Our objective was to compare long-term outcomes in patients with non-ST-elevation myocardial infarction (NSTEMI) and ST-elevation myocardial infarction (STEMI) between two time periods in Southern Norway. There are limited contemporary data comparing long-term follow-up after revascularization in the last decades. This prospective follow-up study consecutively included both NSTEMI and STEMI patients during two time periods, 2014-2015 and 2004-2009. Patients were followed up for a period of 5 years. The primary outcome was all-cause mortality after 1 and 5 years. A total of 539 patients with acute myocardial infarction (AMI), 316 with NSTEMI (234 included in 2014 and 82 included in 2007) and 223 with STEMI (160 included in 2014 and 63 included in 2004). Mortality after NSTEMI was high and remained unchanged during the two time periods (mortality rate at 1 year: 3.5% versus 4.9%, = 0.50; and 5 years: 11.4% versus 14.6%, = 0.40). Among STEMI patients, all-cause mortality at 1 year was reduced in 2014 compared to 2004 (1.3% versus 11.1%, < 0.001; and 5 years: 7.0% versus 22.2%, = 0.004, respectively). Time to coronary angiography in NSTEMI patients remained unchanged between 2014 and 2007 (28.2 h [IQR 18.1-46.3] versus 30.3 h [IQR 18.0-48.3], = 0.20), while time to coronary angiography in STEMI patients was improved in 2014 compared with 2004 (2.8 h [IQR 2.0-4.8] versus 21.7 h [IQR 5.4-27.1], < 0.001), respectively. During one decade of AMI treatment, mortality in patients with NSTEMI remained unchanged while mortality in STEMI patients decreased, both at 1 and 5 years.

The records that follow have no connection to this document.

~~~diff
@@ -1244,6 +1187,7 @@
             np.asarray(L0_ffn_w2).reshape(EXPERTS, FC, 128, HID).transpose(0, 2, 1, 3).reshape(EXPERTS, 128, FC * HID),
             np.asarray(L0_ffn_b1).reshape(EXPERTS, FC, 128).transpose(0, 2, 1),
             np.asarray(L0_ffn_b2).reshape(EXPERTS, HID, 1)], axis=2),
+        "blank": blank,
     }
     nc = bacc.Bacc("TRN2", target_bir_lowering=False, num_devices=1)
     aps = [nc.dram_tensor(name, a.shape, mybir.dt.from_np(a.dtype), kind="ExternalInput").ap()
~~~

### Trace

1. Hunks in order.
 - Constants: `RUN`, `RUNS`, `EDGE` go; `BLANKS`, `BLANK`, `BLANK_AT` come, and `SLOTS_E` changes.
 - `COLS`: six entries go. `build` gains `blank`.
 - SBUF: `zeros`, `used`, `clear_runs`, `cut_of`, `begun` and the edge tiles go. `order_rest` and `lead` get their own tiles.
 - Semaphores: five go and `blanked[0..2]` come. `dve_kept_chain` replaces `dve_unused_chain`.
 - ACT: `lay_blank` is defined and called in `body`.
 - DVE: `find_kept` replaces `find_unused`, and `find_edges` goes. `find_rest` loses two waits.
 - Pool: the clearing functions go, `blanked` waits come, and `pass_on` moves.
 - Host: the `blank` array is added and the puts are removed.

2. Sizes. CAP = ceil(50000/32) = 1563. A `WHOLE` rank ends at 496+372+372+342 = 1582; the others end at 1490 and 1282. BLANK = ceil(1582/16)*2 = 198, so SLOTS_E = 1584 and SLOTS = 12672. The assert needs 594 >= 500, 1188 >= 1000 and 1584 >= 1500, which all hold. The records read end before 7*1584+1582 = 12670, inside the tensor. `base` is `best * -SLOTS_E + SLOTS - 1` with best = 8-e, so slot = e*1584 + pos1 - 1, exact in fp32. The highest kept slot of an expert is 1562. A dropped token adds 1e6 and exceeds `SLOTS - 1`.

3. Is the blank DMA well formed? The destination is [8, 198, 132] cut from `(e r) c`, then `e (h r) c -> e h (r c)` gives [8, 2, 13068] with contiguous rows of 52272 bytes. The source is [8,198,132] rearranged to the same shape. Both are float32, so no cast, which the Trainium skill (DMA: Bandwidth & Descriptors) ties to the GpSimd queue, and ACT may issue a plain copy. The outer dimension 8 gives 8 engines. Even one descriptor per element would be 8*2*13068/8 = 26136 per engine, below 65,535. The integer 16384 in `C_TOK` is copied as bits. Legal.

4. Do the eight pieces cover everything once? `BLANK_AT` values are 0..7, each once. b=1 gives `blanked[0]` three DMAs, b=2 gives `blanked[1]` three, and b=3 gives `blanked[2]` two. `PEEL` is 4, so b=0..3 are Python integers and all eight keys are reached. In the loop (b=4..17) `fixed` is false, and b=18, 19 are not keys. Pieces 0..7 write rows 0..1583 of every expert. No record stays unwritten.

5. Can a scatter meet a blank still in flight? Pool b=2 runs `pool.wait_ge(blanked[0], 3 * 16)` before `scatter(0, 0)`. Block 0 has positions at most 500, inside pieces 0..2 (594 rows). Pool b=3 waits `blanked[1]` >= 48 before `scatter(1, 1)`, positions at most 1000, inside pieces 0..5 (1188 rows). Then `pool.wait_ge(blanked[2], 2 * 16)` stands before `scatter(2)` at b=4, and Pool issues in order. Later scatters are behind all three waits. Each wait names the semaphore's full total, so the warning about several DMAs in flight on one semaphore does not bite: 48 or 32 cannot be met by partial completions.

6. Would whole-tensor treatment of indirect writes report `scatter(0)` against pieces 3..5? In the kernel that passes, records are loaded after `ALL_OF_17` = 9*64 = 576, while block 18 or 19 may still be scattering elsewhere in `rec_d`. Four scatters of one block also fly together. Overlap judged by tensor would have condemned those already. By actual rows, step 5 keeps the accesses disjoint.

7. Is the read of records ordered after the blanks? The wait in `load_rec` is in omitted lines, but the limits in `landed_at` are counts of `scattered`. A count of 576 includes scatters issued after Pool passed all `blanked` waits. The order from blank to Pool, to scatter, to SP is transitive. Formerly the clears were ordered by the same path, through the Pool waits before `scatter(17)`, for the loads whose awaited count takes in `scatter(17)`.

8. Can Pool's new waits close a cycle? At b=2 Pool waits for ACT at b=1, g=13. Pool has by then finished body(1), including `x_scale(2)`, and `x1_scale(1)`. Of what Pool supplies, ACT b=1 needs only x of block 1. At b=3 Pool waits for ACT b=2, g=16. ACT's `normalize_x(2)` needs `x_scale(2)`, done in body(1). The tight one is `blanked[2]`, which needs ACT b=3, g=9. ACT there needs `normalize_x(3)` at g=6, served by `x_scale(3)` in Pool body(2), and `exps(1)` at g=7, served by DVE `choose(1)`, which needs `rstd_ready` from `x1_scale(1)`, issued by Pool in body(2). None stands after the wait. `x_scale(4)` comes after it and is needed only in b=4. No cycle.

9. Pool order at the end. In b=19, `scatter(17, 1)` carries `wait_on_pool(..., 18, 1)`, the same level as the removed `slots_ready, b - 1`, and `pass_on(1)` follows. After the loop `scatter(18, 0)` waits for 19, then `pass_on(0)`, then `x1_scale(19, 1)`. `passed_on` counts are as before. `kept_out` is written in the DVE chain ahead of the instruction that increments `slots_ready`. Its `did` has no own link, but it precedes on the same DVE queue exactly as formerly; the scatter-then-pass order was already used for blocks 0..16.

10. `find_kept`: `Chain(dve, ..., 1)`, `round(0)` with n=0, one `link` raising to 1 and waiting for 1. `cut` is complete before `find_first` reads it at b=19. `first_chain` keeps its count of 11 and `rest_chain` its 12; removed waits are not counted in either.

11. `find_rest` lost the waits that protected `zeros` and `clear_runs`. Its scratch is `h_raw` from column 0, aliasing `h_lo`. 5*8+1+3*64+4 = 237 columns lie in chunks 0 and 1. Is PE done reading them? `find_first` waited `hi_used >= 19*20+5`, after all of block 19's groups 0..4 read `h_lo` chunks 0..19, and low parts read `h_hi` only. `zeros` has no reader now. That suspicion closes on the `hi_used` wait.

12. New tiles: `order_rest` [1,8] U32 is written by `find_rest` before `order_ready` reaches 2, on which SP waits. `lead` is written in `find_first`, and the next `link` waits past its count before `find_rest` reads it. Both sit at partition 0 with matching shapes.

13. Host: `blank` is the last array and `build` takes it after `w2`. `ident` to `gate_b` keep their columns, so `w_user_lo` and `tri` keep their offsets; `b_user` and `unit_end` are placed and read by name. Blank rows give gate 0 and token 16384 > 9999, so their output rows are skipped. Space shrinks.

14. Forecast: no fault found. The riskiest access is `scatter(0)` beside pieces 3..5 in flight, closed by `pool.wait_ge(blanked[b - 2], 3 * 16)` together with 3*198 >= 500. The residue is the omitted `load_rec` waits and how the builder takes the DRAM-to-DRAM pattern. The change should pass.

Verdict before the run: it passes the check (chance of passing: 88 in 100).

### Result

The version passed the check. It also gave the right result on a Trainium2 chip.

我们的目标是比较挪威南部两个时间段内非ST段抬高型心肌梗死(NSTEMI)和ST段抬高型心肌梗死(STEMI)患者的长期预后。在过去几十年中,关于血运重建术后长期随访的当代数据有限。这项前瞻性随访研究在2014 - 2015年和2004 - 2009年这两个时间段连续纳入了NSTEMI和STEMI患者。对患者进行了为期5年的随访。主要结局是1年和5年后的全因死亡率。共有539例急性心肌梗死(AMI)患者,其中316例为NSTEMI(2014年纳入234例,2007年纳入82例),223例为STEMI(2014年纳入160例,2004年纳入63例)。NSTEMI患者的死亡率较高,且在两个时间段内保持不变(1年死亡率:3.5%对4.9%,P = 0.50;5年死亡率:11.4%对14.6%,P = 0.40)。在STEMI患者中,2014年与2004年相比,1年全因死亡率有所降低(1.3%对1月1.1%,P < 0.001;5年死亡率:7.0%对22.2%,P = 0.004)。2014年至2007年期间,NSTEMI患者进行冠状动脉造影的时间保持不变(28.2小时[四分位间距18.1 - 46.3]对30.3小时[四分位间距18.0 - 48.3],P = 0.20),而2014年与2004年相比,STEMI患者进行冠状动脉造影的时间有所改善(2.8小时[四分位间距2.0 - 4.8]对21.7小时[四分位间距5.4 - 27.1],P < 0.001)。在AMI治疗的十年间,NSTEMI患者的死亡率保持不变,而STEMI患者在1年和5年时的死亡率均有所下降。